The Enduring Enigma of the Victorio Peak Treasure (2024)

At first, Milton Noss thought a rattlesnake was crawling up his leg. It was November 1937, and Noss, 32, was staking out a mountain top in the arid, dry heat of New Mexico in the hopes of catching a deer headed for the spring water nearby.

But when Noss looked down, there was no snake. There was only a faint breeze drifting up from the ground. Upon closer inspection, he discovered a hole under a rock—and not just a hole, but one already equipped with a ladder.

The find naturally piqued Noss’s curiosity. He later returned to the site equipped with rope and a flashlight and went spelunking, lowering himself into what turned out to be an immense network of caverns hidden inside the mountain known as Victorio Peak.

What happened next was out of a movie: Noss said he found a cave with skeletons, Wells Fargo chests, antique armor, and jewels. Later, he pulled out what he thought to be cheap iron bars. They turned out to be gold—roughly 16,000 of them. In today’s dollars, Noss found a treasure that could be valued as much as $28 billion.

But instead of generational wealth, Noss uncovered generational heartache. His life would be consumed by attempts to retrieve the stash, with everyone from the U.S. Army to gun-wielding enemies standing in his way. It’s a tale that’s thrilled treasure seekers for nearly a century, with one central question still outstanding: Will anyone ever be able to fully retrace his steps and claim the massive trove? And after all this time, is there anything left to plunder?

Victorio Peak—which was named after the 19th century Mescalero Apache warrior chief—is a formidable summit rising 6350 feet above sea level in the San Andres Mountains in New Mexico. Today, it’s part of the White Sands Missile Range, a huge swath of property leased from the state by the United States Army that once hosted the first atomic bomb detonation in 1945. But when Noss first encountered the peak, it was something far simpler: A veritable goldmine.

The Enduring Enigma of the Victorio Peak Treasure (1)

Noss, nicknamed “Doc,” was a self-taught podiatrist who tended to bunions and ingrown toenails in the town now known as Truth or Consequences. (The town, which was called Hot Springs, agreed to change its name as part of a Truth or Consequences game show promotion in 1950.) He had been married since 1933 to Ova Beckwith, who was predictably astonished at her husband’s discovery. Ova and her children from a previous marriage helped Noss heave sacks of treasure away from the peak. It was Ova, in fact, who had seen the iron bars for what they really were—gold.
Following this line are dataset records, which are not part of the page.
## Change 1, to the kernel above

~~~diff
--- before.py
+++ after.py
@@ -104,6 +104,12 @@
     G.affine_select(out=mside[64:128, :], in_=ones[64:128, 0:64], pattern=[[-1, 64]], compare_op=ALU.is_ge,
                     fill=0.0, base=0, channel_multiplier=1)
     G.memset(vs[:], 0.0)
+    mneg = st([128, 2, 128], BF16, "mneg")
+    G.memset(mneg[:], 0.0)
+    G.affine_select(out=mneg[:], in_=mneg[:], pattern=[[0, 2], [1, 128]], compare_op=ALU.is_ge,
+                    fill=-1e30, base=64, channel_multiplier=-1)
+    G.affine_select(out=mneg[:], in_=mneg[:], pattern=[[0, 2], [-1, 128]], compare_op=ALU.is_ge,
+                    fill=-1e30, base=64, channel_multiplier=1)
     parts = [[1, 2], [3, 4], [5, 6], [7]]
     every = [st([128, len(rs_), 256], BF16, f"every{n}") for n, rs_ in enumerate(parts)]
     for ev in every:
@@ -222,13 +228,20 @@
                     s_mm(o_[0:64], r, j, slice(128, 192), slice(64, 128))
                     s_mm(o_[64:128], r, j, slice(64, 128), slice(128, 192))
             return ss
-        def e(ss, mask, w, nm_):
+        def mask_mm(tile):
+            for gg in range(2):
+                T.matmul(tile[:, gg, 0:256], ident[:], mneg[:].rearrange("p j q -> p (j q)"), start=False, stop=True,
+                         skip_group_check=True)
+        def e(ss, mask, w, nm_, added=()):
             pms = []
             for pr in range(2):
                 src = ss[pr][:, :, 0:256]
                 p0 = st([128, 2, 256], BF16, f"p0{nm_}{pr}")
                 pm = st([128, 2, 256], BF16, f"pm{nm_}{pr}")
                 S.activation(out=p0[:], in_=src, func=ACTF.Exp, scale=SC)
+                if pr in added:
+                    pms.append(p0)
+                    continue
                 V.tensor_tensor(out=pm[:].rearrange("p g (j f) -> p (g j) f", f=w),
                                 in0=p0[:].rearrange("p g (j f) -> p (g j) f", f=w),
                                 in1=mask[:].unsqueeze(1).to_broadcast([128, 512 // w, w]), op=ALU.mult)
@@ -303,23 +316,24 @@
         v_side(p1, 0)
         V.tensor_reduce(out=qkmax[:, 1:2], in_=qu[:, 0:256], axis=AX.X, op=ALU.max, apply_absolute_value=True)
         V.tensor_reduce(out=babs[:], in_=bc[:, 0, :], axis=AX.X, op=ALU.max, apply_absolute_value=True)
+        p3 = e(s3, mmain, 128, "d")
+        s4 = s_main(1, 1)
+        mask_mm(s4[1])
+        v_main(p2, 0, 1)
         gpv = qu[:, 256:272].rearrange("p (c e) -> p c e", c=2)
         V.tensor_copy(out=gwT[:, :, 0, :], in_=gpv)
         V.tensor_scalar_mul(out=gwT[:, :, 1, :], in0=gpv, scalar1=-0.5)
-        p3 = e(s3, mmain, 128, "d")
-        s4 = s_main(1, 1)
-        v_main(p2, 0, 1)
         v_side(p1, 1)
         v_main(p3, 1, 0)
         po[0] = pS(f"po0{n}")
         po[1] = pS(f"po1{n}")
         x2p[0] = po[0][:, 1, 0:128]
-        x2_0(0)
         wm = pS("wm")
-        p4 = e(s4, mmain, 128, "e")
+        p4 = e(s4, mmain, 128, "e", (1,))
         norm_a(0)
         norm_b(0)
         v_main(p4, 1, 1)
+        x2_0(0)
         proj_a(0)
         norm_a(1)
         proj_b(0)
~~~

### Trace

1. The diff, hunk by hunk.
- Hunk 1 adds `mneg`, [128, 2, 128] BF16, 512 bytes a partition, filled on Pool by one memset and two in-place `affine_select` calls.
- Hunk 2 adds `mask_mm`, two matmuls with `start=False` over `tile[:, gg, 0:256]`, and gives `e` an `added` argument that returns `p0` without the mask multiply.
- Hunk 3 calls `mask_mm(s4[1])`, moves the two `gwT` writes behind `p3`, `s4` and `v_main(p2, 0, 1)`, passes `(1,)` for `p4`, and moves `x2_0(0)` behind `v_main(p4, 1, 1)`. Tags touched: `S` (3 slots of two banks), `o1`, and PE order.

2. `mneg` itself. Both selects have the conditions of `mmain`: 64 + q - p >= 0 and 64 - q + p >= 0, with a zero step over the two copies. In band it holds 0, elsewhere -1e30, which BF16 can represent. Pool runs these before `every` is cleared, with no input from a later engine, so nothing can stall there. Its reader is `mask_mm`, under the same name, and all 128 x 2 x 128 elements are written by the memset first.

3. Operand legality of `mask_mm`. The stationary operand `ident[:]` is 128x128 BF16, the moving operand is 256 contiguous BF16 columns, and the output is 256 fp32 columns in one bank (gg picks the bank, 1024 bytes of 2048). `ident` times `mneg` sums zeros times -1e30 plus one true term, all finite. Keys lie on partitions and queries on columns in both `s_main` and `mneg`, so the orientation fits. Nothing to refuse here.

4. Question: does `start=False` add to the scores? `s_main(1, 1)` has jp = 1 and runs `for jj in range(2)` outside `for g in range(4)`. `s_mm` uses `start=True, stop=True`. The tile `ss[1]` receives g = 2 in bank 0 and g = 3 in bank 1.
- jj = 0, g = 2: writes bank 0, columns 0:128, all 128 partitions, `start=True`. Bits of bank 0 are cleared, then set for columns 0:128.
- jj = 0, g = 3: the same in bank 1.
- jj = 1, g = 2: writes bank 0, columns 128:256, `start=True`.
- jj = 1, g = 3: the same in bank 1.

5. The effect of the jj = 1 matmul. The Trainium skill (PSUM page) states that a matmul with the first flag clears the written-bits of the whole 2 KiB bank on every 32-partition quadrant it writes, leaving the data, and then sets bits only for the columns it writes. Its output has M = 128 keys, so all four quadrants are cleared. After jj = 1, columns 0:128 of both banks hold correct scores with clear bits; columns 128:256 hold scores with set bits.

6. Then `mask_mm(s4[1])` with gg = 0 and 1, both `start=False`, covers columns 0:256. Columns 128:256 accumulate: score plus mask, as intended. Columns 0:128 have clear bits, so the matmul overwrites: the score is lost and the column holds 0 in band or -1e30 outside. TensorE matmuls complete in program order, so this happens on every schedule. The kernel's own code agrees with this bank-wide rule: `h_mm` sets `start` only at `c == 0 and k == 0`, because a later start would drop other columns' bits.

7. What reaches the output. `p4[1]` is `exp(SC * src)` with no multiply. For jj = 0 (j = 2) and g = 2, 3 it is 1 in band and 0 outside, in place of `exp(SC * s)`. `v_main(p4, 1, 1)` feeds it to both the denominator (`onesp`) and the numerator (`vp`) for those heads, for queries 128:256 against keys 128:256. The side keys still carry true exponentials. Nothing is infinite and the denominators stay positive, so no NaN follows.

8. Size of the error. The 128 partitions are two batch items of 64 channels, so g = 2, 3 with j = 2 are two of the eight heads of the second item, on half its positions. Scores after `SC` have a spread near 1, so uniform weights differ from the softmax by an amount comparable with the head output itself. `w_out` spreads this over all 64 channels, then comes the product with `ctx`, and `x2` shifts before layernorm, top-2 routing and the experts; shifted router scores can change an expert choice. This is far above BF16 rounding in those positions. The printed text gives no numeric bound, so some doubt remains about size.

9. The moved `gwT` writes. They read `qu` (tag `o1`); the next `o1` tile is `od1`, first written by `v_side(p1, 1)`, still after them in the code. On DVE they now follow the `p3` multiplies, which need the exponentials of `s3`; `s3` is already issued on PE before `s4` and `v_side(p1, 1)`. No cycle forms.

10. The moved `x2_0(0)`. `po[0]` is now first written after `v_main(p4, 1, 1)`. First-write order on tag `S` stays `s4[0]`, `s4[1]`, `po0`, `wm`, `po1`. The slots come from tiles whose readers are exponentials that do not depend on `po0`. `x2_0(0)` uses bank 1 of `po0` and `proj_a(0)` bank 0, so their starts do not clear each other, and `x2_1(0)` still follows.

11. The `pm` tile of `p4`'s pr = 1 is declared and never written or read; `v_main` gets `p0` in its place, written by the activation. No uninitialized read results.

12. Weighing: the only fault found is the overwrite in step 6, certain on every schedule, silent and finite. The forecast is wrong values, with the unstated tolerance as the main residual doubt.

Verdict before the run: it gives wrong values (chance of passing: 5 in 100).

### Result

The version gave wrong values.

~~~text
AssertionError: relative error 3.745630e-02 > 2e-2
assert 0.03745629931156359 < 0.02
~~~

“I asked him to bring out some of that pig iron he was talking about and he said it was too heavy,” Ova later recalled in the 1970s. “But he found a small one and brought it out and said, ‘That’s the last one of them babies I’m gonna bring out.’ When I rolled it over, I said, ‘Well, Doc, this is yellow! Look at it!’ He looked at it and said, ‘Well, Babe, if that’s gold and all that other is gold, we can call John D. Rockefeller a tramp!’”

But Doc and Ova couldn’t boast about anything just yet. Thanks to the Gold Reserve Act of 1934, it was illegal for private citizens to possess gold. (The Act was signed into law by President Franklin D. Roosevelt in an effort to boost government gold reserves and bounce back from the Great Depression.) Even if owning the gold bars hadn’t been illegal, it would be laborious to move them from the bowels of the peak, particularly given the tight squeeze Noss had to enter and exit through.

(One problem Noss didn’t need to worry about was having to answer to the treasure’s original owners. Though he may not have been aware at the time, speculation has had it that the stash could have been Aztec treasure, the work of an 18th century gold miner, or even loot taken by Apache tribes raiding stagecoaches from California.)

Initially, Noss concerned himself with dealing with state bureaucracy. In 1938, he filed to lease the property from New Mexico and also obtained a treasure trove claim. (In cases of discovered treasure, the person who found it typically has a legally valid claim to it, with the sole exception of the “true” or original owner, if one can be demonstrated.) Next, he began to systematically trudge the gold bars out from the cavern, though the tunnel network, and out to daylight, where he then began to burrow them away in various hiding spots. Accounts vary, but Noss could have retrieved 200 gold bars.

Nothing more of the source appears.